The aged male trotters are by far the softest division in
harness racing. You can’t give the Dan Patch to BC winner Creatine, who has
that one BC win since returning from Europe. JL Cruze was good early, but fell
to pieces when the four-year-old restricted races came to a close. He has no
open stakes wins outside that class. Resolve won the Vincennes. I don’t think
so. Luminosity has 14 wins, primarily in the Yonkers open. No. Skip it this
year, I guess.
Venus Delight, who has wins in the BC Matchmaker, Artiscape
and Milton, and has amassed a bankroll of over $500,000--$140,000 more than
second place Anndrovette—had an opportunity to win the division in the BC, but
she finished third from the nine post for Jason Bartlett. Last year’s sophomore
division winner Color’s A Virgin won from the rail. The latter has had a
disappointing year, but she took the Allerage Mare over a very short field a
couple of weeks ago and now she has the BC win that eluded her last year. She
still only has about half as much money as Venus Delight, but if Color’s A
Virgin wins the TVG Mare Pace, she’s in the running for division honors.

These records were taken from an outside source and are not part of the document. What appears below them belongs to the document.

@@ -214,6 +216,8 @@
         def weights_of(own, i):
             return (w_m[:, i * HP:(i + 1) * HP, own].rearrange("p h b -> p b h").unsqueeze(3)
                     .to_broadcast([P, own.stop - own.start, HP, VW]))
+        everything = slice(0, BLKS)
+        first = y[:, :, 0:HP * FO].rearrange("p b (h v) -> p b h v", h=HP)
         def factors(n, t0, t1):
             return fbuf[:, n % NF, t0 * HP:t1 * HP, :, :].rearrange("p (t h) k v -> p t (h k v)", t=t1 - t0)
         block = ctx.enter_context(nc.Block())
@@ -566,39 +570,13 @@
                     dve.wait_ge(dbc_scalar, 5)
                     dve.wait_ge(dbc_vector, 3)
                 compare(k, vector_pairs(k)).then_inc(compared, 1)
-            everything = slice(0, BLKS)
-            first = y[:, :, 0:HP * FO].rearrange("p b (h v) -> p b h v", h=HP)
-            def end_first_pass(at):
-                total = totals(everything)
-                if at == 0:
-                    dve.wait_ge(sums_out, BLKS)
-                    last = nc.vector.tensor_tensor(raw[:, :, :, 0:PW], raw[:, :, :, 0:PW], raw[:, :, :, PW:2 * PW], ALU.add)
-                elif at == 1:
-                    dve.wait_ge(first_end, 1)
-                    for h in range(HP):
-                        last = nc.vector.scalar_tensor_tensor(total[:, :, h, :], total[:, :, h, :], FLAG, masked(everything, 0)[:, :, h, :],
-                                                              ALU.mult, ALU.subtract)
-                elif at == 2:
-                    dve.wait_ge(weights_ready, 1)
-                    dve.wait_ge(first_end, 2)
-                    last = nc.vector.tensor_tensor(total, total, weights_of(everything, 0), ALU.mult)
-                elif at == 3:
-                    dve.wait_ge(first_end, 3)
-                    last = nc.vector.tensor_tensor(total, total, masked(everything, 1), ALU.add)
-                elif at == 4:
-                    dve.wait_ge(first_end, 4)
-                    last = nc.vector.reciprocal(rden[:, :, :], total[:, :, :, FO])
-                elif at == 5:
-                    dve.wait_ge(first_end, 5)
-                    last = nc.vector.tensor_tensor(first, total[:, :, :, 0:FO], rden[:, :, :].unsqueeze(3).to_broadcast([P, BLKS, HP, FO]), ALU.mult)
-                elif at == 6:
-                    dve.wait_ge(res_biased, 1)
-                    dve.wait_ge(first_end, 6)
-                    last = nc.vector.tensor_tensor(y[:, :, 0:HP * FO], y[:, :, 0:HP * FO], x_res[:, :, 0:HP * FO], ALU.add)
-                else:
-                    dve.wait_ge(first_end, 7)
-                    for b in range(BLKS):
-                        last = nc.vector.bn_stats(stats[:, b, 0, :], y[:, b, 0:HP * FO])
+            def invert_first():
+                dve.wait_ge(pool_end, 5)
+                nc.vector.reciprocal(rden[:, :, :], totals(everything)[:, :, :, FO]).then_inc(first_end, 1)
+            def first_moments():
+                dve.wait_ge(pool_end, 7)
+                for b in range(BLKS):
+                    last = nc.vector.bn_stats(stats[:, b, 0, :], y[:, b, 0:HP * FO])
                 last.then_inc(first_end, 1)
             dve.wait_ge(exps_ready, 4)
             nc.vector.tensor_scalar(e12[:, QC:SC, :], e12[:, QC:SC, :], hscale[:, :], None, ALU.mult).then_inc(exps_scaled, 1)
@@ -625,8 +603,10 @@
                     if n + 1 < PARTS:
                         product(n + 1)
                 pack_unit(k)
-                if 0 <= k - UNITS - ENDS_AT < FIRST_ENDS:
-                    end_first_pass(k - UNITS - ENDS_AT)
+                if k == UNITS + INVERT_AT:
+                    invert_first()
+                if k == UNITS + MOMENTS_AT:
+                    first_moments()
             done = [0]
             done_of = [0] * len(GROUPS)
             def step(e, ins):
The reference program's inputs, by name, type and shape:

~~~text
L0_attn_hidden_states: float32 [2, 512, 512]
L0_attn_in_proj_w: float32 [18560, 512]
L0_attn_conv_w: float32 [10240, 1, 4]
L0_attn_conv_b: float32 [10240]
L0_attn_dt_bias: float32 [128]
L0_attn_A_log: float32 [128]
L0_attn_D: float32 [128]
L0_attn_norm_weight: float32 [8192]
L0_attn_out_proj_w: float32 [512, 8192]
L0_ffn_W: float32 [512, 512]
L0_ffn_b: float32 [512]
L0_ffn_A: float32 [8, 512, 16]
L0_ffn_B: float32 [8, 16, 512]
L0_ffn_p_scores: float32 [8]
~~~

Between August 8, when he won the USPC, and October 2, when
he took the Dayton Pacing Derby by five lengths, State Treasurer was in Sweet
Lou 2014 territory—he lorded it over the division. The notion that he would not
win the Dan Patch was too outrageous to even contemplate. Then he faded to
seventh in the Allerage, beaten by JK Endofanera, and was crushed by late
season arrival Always B Miki in the BC elimination and final. The latter is
eligible to Friday’s Hoosier Pacing Derby; State Treasurer is not. If Miki was
also eligible to the TVG final he’d have a chance to take down the six-year-old
son of Real Desire, but he is not. After Friday’s race, opportunities to make
up ground on State Treasurer will be few and far between.